Experiment 037

bf16 rerank store: not a Pareto win

Perf record: 037-bf16-rerank.json. Cohere v3, 1M × 1024, cosine, Granite box. --quant binary --rotate 2 --batch 16 --rerank C [--rerank-store bf16].

The hypothesis

036 pointed at the tiled funnel's rerank being random-gather bandwidth-bound: C cache-cold 4 KB f32 rows per query. So store the rerank docs as bf16 (top 16 bits of f32 — kept exponent, 7-bit mantissa), halving the gather bytes, query left full precision (asymmetric). Expectation: QPS up, recall ~unchanged.
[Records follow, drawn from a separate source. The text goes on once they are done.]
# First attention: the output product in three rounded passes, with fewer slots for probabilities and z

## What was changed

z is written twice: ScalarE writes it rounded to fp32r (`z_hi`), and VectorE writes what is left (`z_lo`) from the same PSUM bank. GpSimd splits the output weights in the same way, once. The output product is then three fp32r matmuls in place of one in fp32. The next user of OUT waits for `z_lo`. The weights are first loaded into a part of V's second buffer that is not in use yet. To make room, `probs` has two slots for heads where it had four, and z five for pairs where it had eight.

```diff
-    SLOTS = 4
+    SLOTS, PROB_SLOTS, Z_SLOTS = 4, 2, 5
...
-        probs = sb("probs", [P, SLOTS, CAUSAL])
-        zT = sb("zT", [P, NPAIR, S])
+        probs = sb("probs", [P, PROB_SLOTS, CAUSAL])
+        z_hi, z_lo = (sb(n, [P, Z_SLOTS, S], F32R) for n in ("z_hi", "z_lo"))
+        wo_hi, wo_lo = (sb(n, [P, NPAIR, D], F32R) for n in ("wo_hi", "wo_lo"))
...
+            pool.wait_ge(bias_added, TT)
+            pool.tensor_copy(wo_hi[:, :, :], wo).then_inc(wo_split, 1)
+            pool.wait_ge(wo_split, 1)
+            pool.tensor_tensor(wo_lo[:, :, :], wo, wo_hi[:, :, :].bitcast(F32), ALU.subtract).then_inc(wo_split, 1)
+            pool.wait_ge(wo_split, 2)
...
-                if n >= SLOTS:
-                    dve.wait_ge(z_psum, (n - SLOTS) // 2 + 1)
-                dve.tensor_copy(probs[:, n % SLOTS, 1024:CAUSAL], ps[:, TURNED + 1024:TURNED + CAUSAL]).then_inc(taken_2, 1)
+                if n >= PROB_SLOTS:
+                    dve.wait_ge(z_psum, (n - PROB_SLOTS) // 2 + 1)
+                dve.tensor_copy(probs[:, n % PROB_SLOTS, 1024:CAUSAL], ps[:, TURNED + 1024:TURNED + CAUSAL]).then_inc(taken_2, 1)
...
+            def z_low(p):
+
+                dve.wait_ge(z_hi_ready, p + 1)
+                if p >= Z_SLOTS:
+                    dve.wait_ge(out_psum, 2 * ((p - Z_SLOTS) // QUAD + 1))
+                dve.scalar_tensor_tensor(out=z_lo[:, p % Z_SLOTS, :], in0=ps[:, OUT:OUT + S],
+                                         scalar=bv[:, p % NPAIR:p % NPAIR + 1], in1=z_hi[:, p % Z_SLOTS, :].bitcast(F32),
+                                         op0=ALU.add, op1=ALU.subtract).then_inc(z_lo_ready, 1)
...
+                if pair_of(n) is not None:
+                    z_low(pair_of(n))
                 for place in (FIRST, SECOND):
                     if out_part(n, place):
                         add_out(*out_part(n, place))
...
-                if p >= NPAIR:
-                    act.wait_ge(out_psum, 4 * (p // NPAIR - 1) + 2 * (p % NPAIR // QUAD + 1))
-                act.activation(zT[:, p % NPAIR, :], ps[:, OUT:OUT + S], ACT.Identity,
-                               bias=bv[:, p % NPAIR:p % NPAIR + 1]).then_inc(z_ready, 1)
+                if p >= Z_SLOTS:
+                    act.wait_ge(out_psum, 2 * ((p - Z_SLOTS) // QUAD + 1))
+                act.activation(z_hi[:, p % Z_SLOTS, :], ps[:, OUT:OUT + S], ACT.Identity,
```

Result — no speed, and recall drops

C	store	recall@10	QPS	p50
1000	f32	0.9960	849	11.10 ms
1000	bf16	0.9918	862	11.29 ms
2000	f32	0.9990	735	12.63 ms
2000	bf16	0.9945	728	13.34 ms
4000	f32	0.9998	580	15.47 ms
4000	bf16	0.9953	560	15.45 ms

QPS is flat-to-worse (+1.4% / −1% / −3.4%) and recall drops ~0.4 pts. Net negative.

Why it didn't work

The bytes saved aren't free to use. Each bf16 element needs a decode (<<16 → f32) before the subtract — that per-element compute offsets the halved memory traffic, especially since after rotation+tiling the rerank kernel is already efficient.
Rerank isn't the whole cost. Even in the tiled funnel the binary scan is a comparable or larger share, so halving part of the rerank's bytes moves the total only single digits — and the decode eats that.
7-bit mantissa costs recall (~0.4 pts) — a real sacrifice, which the goal forbids.

Takeaway

Two routes now exhausted (036 fewer-flops, 037 fewer-bytes): the binary funnel's rerank can't be made lossless-faster from this angle. Combined with the scan being at the popcount/bandwidth floor (012/016/023/024), the funnel is effectively Pareto-optimal — the only remaining no-sacrifice lever is exact-equivalent tile tuning (038). bf16 remains useful purely as a memory option (rerank store 3.9 → 1.95 GB) when RAM, not recall, is the constraint.